7.吸血鬼の涙《伝承》

 定義「人外」の中でも、膨大な魔力と高い知性を有する「魔族」に分類され、生きた人間を糧にする者たち。

 特に、「人」と限りなく近い姿を持ちながら「人」の血液を満足いくまで啜り、必ず殺す。そんな残忍な特性を持つ吸血鬼たちは、肉体のほとんどが魔法素材となる。


 基本的には呪術に使用される部位が多い。

 髪、眼球、牙、爪、骨ーー特に心臓は大変貴重だ。

 魔族の心臓は、魔力の塊である。その中でも吸血鬼のそれは、ドラゴンほどではないにせよ魔力量が多く、しばしば規模の大きい魔法道具の核にされる。


 そして吸血鬼の血は、老化を遅滞させる効果を持つ。

 魔力を多く持つ存在の血液は大抵同様の効果を持つが、吸血鬼は他者の血液を取り込むせいか、この効果が一段と強い。

 話によると、小瓶一本飲めば、10年は歳をとらないらしい。

 だからこの血液は、吸血鬼の部位の中でも一番人気だ。自然と、格の低い魔族の血を吸血鬼のものだと騙る偽物も多く出回っている。


 魔族狩りを生業とする者にとって、吸血鬼は良い商品だ。何せ捨てるところがない。ーー自分が肉塊にされて打ち捨てられなければの話だが。

 吸血鬼は魔族の中でも一際強力な存在だ。ゆえに、狩ろうとするなら命懸けである。

 たまにそんな危険な存在しか追わない、吸血鬼狩りしかしない変わり者もいる。

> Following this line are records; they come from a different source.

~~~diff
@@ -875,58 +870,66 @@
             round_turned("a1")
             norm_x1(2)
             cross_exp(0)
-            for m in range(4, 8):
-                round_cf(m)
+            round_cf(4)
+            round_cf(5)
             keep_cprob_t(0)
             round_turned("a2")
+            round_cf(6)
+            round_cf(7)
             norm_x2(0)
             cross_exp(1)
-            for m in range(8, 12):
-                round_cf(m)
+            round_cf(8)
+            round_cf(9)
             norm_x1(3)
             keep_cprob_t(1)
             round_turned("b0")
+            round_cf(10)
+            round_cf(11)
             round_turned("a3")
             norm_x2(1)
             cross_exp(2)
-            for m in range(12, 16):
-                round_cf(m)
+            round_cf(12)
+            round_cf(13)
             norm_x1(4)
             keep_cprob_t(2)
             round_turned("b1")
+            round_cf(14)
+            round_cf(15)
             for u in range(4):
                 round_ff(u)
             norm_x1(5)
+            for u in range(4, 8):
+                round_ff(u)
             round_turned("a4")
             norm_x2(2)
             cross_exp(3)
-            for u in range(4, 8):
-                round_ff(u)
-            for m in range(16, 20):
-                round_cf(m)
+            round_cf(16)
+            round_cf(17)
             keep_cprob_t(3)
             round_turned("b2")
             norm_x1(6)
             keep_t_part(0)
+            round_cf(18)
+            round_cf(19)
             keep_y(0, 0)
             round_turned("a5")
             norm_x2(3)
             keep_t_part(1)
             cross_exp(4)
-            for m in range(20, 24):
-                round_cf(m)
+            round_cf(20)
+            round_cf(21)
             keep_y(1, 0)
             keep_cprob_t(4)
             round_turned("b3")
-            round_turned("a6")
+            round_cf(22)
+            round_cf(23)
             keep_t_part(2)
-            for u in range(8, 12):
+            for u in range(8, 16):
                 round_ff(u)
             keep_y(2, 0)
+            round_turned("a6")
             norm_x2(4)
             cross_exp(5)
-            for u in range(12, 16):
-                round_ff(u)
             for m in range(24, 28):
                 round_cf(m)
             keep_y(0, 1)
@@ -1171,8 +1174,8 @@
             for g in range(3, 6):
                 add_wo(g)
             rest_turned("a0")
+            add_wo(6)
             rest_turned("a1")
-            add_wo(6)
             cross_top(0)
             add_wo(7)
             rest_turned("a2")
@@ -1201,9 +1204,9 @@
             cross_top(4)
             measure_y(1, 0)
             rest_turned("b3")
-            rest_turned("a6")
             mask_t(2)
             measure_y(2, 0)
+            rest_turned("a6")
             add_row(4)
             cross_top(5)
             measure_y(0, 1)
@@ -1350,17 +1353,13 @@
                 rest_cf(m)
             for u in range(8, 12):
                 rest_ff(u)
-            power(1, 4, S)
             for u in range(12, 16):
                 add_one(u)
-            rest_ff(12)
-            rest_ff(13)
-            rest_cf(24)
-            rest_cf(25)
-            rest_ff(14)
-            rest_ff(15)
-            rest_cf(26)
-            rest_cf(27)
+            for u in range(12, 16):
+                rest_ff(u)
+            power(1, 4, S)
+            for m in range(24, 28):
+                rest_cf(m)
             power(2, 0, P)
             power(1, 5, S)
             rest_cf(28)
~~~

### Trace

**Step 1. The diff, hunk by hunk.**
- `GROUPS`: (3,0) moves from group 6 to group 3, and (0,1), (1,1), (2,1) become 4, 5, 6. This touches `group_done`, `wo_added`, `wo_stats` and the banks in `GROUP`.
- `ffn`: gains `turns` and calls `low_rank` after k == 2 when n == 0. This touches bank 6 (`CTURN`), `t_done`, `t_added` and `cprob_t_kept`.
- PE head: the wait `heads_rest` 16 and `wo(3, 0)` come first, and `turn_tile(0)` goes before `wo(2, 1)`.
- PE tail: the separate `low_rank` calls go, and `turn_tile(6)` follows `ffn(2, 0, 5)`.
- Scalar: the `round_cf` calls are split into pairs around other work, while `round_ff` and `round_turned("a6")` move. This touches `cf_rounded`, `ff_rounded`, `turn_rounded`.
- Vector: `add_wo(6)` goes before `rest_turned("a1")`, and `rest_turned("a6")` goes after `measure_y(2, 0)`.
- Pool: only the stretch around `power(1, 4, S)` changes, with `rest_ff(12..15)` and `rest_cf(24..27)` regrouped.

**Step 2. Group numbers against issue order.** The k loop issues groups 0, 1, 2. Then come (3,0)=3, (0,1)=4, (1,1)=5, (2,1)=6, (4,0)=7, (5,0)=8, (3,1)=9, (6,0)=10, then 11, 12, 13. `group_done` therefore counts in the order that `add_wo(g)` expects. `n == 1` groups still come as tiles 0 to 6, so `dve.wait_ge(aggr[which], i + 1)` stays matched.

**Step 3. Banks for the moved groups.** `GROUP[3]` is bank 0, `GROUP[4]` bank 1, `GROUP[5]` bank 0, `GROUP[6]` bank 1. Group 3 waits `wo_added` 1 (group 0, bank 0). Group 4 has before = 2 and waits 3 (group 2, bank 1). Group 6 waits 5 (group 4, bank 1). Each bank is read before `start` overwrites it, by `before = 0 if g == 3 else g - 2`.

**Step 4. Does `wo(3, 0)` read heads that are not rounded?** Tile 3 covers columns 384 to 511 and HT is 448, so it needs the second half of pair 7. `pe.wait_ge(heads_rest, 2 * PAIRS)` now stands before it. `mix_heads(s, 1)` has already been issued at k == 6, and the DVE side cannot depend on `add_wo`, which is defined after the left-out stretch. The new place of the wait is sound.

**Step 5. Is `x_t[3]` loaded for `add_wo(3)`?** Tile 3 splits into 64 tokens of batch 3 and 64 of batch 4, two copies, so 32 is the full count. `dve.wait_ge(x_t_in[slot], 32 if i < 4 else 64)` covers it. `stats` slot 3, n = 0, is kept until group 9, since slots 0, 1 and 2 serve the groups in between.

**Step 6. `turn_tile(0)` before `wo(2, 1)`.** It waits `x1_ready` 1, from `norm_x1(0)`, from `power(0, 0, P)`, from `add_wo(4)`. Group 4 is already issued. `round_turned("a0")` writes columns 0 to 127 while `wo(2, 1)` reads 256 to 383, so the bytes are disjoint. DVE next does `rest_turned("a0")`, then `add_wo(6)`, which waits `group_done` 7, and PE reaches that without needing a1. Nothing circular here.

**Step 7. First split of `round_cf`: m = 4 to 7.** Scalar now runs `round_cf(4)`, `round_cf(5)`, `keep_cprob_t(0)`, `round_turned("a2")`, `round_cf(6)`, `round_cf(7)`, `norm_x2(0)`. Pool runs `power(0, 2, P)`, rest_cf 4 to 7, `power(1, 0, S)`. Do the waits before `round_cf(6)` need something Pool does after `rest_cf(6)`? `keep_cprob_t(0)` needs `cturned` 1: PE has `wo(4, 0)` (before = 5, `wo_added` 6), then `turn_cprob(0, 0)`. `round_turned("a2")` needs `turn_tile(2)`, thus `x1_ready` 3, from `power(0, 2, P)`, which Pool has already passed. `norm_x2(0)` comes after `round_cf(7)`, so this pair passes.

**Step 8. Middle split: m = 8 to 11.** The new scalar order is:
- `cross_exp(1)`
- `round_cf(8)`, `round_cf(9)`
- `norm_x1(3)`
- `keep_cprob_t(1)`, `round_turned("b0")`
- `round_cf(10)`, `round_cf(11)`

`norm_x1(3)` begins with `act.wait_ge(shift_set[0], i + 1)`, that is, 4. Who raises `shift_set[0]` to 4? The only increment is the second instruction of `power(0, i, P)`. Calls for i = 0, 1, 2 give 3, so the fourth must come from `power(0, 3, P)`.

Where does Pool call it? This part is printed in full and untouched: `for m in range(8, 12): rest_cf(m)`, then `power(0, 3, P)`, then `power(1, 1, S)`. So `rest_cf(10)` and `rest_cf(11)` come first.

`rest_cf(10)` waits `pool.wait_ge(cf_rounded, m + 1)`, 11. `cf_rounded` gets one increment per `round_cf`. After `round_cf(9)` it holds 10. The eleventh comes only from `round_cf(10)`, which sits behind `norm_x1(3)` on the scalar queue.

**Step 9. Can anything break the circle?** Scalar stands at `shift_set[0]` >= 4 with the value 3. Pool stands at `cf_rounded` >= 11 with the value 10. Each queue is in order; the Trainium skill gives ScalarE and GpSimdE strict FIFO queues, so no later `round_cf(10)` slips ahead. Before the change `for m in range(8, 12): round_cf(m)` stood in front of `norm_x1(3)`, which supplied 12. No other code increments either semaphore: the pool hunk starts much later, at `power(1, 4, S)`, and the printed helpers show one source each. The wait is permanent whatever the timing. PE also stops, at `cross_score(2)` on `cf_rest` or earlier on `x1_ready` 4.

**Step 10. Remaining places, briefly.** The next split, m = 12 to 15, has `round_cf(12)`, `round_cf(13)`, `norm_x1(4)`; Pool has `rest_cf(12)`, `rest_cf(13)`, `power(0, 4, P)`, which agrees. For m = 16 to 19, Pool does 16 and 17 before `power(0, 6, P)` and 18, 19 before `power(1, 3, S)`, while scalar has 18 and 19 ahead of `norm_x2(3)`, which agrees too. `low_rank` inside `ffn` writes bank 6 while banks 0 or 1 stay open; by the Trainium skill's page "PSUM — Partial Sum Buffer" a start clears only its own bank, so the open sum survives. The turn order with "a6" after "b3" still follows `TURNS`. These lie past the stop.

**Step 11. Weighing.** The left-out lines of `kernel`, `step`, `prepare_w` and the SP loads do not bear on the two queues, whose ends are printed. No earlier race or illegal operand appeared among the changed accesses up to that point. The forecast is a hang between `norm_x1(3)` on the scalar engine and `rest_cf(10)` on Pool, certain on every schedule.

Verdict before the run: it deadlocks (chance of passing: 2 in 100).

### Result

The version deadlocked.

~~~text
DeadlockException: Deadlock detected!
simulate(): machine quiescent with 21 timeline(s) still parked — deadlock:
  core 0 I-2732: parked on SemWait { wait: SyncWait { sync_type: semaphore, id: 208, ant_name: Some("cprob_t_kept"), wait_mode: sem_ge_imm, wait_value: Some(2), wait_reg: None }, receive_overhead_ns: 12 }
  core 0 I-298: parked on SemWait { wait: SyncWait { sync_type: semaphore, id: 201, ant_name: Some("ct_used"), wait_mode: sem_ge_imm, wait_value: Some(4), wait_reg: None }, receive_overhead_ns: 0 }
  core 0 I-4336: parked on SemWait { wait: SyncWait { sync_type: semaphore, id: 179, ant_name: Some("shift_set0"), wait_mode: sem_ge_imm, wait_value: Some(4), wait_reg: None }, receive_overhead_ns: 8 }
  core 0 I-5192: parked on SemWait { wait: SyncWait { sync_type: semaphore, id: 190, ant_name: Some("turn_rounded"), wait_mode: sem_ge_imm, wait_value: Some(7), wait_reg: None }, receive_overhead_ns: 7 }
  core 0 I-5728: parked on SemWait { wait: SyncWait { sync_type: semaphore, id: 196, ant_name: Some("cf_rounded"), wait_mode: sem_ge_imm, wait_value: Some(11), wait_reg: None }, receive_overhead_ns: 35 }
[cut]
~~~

彼らにも事情はあるのだろうが、周囲の魔族狩りから見れば命を投げ捨てているようなものだ。


 そんな彼らが表舞台に出る事は、最近では滅多にない。

 上記の理由から、「人」から命を狙われる危険が高いため、完璧に「人」に紛れて生活するか、「人」が来ないような辺境に引きこもるかの二択をとっているのだ。

 そして、「人」の血を吸うーー食事の後に必ず相手を殺すのは、自身が吸血鬼である事を隠し通すための知恵だ。

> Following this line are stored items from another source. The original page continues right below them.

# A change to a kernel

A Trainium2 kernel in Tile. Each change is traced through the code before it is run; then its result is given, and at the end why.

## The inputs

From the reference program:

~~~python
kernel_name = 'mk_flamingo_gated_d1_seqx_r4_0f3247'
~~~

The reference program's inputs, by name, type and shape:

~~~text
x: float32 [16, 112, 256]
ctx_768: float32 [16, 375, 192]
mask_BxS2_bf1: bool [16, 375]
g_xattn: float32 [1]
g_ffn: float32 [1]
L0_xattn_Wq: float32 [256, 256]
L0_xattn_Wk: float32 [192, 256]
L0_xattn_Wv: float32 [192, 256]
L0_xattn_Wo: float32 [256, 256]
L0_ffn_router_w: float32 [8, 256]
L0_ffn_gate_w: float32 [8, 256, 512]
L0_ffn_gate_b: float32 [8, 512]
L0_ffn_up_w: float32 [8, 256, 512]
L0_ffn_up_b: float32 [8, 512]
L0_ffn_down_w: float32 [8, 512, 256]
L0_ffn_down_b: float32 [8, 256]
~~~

 吸血痕をわからなくするために、死体をズタズタに引き裂くか、見つからない場所に隠すのも特徴である。


 彼らは、「人」を信じていない。


 それでも、もしかしたら「人」と吸血鬼が手を取り合う事もあるかもしれない。


 吸血鬼の涙、という伝承がある。

 その昔、人間の女性を愛した吸血鬼が、彼女のために涙を流した。

 彼女は彼の頬を伝う涙にそっと口づけをした。

 すると、彼女は不老不死となった。今でも吸血鬼と共に、永遠の命を生きている。


 伝承、真実、眉唾などなど、数ある「不老不死のなり方」の中でも、一番ロマンチックな方法だ。

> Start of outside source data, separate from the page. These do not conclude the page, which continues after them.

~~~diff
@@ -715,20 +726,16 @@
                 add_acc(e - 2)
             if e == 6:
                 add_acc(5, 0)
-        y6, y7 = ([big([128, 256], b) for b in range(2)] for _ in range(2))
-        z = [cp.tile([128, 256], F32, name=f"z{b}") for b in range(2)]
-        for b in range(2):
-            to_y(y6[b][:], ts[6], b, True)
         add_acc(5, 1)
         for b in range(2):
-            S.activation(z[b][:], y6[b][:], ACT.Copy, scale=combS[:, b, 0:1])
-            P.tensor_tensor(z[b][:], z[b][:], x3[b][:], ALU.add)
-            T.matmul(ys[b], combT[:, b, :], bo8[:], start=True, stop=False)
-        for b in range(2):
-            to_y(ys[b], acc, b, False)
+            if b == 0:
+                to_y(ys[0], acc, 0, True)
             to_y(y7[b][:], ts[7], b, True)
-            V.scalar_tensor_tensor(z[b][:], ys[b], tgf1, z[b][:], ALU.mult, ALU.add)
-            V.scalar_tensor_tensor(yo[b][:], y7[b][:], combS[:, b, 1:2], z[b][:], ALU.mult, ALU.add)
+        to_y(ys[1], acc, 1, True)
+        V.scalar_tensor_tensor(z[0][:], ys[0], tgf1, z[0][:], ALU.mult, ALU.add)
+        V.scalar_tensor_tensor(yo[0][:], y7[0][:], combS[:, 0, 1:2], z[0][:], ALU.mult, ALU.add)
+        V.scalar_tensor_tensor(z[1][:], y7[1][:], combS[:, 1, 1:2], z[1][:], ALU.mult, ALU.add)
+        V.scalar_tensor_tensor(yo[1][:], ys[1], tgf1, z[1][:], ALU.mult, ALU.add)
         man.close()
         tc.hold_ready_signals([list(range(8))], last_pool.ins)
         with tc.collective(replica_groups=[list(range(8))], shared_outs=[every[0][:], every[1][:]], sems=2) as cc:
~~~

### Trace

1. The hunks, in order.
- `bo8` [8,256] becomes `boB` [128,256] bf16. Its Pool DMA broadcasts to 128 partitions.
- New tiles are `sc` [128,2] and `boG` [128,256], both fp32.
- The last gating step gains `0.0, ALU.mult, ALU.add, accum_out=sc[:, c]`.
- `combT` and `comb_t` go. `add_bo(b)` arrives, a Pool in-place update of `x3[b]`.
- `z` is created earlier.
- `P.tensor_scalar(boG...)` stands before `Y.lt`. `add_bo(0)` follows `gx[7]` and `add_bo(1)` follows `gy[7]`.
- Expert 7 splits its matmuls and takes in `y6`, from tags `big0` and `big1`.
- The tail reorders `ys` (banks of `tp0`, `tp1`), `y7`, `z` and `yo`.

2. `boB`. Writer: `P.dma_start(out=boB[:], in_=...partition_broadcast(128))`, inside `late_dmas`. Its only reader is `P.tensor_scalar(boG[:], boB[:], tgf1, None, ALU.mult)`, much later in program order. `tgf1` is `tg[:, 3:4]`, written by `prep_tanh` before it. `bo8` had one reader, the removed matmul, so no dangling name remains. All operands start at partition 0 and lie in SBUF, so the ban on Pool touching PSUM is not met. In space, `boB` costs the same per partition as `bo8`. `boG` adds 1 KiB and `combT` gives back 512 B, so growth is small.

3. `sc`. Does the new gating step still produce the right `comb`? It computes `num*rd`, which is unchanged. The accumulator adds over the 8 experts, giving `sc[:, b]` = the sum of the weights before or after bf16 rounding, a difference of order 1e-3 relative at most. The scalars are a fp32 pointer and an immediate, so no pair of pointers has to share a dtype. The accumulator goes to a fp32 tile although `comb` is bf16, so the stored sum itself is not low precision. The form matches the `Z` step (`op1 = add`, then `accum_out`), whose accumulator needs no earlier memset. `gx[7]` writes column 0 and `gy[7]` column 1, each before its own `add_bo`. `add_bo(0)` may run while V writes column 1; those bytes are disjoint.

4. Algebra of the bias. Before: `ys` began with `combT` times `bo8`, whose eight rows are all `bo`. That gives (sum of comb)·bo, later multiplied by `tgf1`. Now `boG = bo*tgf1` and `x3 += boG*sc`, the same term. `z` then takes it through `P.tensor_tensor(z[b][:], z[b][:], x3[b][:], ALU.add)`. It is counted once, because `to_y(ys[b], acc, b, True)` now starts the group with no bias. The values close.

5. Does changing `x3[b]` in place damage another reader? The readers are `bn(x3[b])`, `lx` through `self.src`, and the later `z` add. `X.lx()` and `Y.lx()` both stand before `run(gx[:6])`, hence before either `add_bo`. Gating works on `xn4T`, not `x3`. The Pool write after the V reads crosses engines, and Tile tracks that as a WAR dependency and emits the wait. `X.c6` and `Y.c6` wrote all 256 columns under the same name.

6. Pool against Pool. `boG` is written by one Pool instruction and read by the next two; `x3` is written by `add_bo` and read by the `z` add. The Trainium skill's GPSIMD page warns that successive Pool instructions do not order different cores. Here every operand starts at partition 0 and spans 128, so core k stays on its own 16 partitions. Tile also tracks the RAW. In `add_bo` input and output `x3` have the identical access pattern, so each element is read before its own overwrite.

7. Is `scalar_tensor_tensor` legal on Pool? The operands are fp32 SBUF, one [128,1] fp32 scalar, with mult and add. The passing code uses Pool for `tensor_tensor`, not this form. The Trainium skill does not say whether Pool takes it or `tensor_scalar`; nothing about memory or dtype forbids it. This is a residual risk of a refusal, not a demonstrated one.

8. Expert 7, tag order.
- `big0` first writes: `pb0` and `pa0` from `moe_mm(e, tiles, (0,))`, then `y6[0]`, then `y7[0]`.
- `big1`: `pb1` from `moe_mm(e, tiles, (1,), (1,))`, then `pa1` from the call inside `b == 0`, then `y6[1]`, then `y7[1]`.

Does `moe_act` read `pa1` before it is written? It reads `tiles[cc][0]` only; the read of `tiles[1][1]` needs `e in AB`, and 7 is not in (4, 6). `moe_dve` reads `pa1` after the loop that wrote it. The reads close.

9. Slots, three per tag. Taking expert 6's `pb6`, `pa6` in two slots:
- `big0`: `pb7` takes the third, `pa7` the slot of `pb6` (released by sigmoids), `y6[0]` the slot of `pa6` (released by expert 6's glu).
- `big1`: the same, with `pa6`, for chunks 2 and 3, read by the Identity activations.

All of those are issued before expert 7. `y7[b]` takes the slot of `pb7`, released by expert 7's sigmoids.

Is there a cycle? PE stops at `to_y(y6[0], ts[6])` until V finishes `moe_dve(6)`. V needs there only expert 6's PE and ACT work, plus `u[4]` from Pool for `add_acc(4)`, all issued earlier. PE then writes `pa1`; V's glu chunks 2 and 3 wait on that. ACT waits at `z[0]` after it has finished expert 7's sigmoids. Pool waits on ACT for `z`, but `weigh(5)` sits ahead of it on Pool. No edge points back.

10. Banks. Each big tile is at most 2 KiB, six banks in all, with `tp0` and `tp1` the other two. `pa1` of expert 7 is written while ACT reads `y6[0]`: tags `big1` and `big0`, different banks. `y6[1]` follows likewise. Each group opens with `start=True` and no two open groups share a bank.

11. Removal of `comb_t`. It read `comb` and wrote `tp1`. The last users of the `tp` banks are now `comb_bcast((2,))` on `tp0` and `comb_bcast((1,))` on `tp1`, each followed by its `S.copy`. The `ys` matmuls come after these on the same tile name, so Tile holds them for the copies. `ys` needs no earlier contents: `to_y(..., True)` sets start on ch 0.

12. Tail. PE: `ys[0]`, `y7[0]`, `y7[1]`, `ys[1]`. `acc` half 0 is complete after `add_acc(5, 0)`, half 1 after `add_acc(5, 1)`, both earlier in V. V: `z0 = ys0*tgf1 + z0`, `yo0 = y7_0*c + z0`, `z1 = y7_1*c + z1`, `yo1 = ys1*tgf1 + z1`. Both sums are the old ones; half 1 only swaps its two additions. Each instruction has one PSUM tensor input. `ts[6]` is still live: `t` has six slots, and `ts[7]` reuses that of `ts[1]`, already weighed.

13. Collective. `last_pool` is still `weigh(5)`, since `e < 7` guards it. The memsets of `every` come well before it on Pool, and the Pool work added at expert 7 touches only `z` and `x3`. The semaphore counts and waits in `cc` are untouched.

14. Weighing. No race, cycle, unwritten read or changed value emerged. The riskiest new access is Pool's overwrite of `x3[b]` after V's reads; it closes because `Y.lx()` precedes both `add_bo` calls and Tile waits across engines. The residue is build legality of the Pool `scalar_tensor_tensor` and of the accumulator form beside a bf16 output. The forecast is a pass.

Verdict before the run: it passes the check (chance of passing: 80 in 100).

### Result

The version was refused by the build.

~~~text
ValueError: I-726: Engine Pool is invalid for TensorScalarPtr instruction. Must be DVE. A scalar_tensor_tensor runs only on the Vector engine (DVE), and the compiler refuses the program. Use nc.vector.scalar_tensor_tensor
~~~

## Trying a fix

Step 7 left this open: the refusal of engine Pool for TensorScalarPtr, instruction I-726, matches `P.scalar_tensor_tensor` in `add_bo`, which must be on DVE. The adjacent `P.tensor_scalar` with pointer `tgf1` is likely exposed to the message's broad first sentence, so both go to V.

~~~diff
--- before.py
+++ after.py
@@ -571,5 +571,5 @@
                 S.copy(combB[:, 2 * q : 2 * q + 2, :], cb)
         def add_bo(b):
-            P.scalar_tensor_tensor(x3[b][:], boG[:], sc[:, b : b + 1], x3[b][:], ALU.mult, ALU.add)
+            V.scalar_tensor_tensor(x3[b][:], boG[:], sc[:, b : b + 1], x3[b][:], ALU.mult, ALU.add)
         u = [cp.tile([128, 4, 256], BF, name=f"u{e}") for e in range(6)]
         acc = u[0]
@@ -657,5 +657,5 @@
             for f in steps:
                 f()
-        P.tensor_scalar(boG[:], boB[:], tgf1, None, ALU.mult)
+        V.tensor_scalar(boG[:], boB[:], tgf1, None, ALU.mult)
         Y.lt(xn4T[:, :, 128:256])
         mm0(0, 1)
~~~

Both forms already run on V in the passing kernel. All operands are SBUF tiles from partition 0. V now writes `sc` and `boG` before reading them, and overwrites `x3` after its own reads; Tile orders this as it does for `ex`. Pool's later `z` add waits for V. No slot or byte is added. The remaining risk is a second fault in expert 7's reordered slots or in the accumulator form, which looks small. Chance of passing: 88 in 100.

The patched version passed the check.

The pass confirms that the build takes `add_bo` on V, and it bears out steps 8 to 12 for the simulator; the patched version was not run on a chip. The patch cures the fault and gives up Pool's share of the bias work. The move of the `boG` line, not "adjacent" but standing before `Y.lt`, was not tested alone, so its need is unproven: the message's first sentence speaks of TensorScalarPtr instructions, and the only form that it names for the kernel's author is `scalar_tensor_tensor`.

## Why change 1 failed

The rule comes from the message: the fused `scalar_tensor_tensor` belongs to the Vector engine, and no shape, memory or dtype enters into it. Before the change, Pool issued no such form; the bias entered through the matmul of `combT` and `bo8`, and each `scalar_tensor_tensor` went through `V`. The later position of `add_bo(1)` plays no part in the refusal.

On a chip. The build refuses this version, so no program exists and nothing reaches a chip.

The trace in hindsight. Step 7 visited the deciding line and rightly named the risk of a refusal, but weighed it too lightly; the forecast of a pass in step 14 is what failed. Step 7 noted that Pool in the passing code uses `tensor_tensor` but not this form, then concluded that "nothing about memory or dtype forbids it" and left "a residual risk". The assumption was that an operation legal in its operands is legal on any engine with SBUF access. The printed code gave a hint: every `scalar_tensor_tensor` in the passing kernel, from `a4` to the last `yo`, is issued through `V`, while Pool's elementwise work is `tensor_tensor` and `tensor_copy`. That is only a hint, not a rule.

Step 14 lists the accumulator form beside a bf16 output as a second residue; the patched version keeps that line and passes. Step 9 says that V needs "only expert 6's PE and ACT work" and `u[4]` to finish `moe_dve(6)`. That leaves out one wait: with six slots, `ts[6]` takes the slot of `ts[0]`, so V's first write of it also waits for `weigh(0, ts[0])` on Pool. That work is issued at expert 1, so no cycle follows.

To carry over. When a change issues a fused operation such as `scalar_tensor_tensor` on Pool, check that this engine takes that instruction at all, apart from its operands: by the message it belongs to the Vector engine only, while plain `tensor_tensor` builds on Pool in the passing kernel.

 こんなおとぎ噺が伝わっているくらいなのだから、事実ではないにしろ、もしくは似たような事があったのだろう。

 もしかしたら、今でもこの二人はどこかで静かに暮らしているのかもしれないし、新たな二人が生まれているかもしれない。

 何しろ吸血鬼たちは表舞台には出てこないから、当人たち以外には知る由もない。